Дважды грешник. Ч 1. Гл 3. В разрушенную Варшаву

Евгений Боуден
    К оглавлению: http://www.proza.ru/2018/07/07/573
    Предыдущая глава здесь: http://www.proza.ru/2018/06/27/927

                * * *
    Мы проиграли. Я проиграл. До Восстания я был участником польского Сопротивления, храбрым подпольщиком, солдатом, медиком.  Чувствовал себя на переднем крае борьбы за мою Родину, за Польшу. Чувствовал себя поляком. А кто я теперь? Червь раздавленный?

    Варшавское восстание в военном отношении было направлено против немцев, политически - против СССР, Польского комитета национального освобождения и демонстративно - против политики западных союзников. Одни против всех.

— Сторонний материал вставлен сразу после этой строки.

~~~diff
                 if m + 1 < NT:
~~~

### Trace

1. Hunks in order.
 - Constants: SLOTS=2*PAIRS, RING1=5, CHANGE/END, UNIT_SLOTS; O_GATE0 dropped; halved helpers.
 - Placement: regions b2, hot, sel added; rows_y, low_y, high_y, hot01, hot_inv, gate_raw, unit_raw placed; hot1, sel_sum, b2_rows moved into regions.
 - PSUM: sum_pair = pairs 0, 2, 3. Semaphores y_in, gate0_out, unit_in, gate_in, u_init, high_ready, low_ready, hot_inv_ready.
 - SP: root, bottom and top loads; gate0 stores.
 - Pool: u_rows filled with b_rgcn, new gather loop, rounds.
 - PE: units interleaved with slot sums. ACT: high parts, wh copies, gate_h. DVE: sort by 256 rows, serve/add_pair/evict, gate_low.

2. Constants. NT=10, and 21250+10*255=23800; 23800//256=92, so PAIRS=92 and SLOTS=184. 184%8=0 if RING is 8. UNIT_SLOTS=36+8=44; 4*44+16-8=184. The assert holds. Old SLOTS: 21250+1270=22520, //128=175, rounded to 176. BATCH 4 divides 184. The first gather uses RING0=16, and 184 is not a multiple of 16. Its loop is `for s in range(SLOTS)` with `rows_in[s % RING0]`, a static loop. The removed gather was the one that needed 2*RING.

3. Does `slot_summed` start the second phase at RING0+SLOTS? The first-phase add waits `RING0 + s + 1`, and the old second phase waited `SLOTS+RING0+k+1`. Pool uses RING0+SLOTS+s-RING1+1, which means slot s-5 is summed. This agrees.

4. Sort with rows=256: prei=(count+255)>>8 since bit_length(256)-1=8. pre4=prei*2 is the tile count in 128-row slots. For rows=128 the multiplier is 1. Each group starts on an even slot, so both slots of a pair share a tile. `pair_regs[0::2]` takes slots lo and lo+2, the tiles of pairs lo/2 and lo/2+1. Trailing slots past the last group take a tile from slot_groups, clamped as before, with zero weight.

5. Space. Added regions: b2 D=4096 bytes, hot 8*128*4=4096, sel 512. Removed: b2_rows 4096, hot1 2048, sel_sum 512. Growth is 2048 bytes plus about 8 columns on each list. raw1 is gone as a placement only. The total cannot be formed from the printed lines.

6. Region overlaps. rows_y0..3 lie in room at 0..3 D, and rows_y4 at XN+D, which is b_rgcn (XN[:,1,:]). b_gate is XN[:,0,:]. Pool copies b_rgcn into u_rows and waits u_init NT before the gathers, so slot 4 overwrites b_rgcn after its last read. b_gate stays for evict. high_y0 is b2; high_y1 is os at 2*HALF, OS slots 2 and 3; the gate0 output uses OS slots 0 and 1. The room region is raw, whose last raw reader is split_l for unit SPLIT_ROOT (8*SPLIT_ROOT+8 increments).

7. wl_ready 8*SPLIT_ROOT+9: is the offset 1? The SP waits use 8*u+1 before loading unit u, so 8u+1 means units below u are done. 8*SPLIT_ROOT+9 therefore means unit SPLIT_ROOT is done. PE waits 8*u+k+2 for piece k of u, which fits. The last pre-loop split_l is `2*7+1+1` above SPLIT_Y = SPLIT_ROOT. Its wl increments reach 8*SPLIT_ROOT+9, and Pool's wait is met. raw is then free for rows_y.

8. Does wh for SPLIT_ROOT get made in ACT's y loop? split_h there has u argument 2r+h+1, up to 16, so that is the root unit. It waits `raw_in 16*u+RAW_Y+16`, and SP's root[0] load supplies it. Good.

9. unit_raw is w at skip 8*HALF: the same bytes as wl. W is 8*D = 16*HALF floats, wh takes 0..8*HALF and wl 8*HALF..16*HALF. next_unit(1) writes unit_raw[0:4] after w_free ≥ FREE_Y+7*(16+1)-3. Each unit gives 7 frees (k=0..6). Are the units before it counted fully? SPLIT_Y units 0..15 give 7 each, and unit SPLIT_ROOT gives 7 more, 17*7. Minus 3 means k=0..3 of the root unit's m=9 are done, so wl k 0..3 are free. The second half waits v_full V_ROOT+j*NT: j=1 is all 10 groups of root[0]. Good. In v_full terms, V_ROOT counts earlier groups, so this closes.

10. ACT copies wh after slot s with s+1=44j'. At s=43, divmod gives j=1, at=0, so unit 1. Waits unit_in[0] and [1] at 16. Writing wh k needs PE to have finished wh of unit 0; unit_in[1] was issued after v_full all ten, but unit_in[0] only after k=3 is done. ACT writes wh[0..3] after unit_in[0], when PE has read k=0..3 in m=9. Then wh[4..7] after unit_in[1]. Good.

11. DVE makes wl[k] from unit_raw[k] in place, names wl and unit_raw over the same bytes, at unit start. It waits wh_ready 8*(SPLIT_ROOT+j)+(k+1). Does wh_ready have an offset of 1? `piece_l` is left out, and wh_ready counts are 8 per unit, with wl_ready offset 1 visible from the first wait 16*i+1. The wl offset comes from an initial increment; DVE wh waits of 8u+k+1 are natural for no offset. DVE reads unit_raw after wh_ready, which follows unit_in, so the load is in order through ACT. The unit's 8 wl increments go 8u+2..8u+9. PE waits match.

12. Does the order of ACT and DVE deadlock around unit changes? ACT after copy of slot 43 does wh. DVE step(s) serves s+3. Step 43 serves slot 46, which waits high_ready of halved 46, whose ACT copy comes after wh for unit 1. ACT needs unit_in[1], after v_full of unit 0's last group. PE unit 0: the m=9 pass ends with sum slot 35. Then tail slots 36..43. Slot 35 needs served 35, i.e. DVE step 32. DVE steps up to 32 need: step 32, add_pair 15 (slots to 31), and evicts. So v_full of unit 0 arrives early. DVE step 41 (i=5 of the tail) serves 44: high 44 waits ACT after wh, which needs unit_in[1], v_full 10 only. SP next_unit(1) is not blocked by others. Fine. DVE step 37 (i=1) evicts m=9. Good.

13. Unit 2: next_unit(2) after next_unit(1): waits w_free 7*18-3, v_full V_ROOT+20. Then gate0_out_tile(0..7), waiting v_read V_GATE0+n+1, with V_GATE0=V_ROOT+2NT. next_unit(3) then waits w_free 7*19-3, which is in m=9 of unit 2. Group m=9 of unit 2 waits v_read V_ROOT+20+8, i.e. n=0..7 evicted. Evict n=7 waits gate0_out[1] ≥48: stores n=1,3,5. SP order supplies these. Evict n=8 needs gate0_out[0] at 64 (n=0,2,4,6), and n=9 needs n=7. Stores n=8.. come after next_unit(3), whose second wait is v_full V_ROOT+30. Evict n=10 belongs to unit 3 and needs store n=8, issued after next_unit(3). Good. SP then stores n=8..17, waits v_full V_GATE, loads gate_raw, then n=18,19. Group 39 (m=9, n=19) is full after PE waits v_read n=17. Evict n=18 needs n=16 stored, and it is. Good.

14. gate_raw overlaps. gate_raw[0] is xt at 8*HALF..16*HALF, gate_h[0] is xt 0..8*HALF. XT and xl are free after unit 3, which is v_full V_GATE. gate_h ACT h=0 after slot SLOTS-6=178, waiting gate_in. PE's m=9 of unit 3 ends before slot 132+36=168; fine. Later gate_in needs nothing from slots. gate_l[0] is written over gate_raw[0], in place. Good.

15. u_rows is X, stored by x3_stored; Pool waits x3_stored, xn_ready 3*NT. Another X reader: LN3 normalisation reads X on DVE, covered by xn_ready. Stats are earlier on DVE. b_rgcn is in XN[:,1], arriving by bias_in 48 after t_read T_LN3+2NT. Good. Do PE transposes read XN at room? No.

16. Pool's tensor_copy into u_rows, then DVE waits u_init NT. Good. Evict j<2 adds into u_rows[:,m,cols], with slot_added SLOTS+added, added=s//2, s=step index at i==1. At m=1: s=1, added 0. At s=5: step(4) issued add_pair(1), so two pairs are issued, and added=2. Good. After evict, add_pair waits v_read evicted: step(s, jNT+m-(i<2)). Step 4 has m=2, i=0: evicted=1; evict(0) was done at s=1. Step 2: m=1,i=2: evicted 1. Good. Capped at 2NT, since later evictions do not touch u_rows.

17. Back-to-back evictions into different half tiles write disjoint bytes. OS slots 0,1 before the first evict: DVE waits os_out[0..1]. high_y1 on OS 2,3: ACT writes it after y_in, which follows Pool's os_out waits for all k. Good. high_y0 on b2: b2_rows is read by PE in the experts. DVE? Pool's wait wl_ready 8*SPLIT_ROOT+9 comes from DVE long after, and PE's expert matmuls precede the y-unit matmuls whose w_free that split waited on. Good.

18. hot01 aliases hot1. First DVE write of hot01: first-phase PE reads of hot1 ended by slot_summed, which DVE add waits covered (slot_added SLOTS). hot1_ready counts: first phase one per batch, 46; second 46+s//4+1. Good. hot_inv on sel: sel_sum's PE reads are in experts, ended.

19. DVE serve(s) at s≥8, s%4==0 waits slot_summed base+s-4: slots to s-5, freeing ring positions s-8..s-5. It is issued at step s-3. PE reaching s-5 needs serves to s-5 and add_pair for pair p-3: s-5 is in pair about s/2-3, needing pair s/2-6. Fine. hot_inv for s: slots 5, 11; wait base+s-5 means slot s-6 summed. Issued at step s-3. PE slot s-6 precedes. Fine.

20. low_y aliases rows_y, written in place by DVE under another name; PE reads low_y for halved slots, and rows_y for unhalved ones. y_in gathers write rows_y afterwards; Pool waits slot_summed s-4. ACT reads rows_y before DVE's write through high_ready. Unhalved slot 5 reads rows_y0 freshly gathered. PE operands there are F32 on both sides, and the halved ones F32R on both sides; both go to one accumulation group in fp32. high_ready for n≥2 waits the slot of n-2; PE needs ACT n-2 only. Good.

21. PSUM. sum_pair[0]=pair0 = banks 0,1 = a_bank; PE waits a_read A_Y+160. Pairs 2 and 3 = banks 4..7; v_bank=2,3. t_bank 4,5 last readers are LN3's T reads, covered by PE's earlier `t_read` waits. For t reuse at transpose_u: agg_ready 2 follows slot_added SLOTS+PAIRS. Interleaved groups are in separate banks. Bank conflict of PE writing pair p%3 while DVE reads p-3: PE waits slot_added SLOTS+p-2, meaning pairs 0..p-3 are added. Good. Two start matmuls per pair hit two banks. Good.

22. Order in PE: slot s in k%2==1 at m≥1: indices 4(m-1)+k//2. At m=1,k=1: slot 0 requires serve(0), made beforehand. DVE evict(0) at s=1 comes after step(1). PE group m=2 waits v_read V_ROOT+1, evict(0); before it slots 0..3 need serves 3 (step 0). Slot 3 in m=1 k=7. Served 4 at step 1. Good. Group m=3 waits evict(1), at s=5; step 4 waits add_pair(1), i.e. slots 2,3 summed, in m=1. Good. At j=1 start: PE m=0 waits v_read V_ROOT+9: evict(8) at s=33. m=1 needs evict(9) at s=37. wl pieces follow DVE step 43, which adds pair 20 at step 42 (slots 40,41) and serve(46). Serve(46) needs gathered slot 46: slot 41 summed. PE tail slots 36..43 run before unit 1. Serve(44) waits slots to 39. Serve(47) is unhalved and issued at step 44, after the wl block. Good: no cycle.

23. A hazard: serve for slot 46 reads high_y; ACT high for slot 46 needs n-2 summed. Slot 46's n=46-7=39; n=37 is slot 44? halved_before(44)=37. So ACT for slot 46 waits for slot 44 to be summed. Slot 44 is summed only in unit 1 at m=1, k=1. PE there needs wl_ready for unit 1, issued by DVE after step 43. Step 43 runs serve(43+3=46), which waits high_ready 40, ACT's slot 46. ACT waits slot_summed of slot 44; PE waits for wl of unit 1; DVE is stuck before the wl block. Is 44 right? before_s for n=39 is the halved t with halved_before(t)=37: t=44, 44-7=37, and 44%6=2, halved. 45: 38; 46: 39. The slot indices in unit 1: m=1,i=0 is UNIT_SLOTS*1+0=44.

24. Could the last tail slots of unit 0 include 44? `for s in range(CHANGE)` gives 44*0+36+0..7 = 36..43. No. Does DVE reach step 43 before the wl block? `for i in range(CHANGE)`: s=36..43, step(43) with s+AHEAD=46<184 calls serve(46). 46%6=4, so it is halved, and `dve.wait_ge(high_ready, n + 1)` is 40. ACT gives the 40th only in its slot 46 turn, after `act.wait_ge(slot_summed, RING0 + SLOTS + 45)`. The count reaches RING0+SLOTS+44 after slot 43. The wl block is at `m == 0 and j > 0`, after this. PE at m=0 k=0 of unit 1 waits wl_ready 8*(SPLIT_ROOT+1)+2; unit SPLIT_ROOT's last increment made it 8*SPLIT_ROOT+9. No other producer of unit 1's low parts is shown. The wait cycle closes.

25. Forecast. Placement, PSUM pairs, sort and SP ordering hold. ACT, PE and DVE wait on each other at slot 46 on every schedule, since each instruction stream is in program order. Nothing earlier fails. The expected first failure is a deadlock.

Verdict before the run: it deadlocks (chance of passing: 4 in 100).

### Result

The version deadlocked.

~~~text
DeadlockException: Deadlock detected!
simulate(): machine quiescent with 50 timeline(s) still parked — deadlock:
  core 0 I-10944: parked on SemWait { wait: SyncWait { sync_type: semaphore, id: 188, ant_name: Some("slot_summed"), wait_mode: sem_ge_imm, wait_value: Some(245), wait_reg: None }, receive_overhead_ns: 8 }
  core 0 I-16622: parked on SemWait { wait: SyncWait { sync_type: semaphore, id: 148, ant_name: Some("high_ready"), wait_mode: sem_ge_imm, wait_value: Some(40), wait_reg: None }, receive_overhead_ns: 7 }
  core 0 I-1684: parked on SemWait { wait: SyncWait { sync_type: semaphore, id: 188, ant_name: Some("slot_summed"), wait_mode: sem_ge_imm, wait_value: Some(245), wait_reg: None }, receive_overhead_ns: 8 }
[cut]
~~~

    Одни ли? В восстании приняли участие все действовавшие в то время в городе подпольные организации. Кроме Армии Крайовой (АК) в нём участвовали отряды Национальных вооружённых сил и сформированные левыми силами отряды Армии Людовой и Корпуса безопасности. В составе Армии Людовой принял участие в восстании и отряд Еврейской боевой организации. Скажу честно - мне это не нравилось. Я рисковал своей жизнью за польские идеалы, а они за кого? Мне это было непонятно, а оттого злило ещё больше. Для настоящих польских патриотов жиды были словно кусочки угля в огромном куске шоколада. Этакие посторонние вкрапления, которые хрустели на зубах, и о которые можно было сломать зуб.
   
    1 августа 1944 года наше представительство польского правительства в изгнании из Лондона дало приказ о начале восстания против Третьего рейха, которой АК тут же приняла к исполнению. Началась операция "Буря". Мы планировали захватить власть в стране, вытеснив немецких оккупантов. Поползли слухи, что в районе Таргувек правобережного варшавского района Праги появились советские танки. Это и стало той спичкой, которая зажгла факел восстания.

    Но советские войска приостановили своё наступление и это дало возможность германским войскам перегруппировать свои силы и подавить польских повстанцев.

    Восстание закончилось после двухмесячных ожесточенных боев поражением, понеся в итоге огромные человеческие жертвы и уничтожение левобережной Варшавы. AK не достигла ни военных, ни политических целей.

    Погибли десятки тысяч участников польского сопротивления, несколько тысяч были тяжело ранены.  После капитуляции польских сил германские войска целенаправленно, квартал за кварталом, сровняли с землёй ещё более трети зданий города.

    Я чудом остался жив. Но Гитлер приказал стереть Варшаву с лица земли, уничтожив все её население. Начались карательные операции. В захваченных карателями районах немцы и коллаборационисты совершали массовые казни мирного населения Варшавы, изнасилования, грабежи, осуществляли целенаправленное разрушение городских строений. И снова я ушел в подполье.

                * * *

    Война кончилась. Советы вошли в Варшаву. Но для поляков ничего не изменилось. Коммунистический режим был мягче, но таким же безжалостным, как и фашистский. И такой же ненавистный для меня.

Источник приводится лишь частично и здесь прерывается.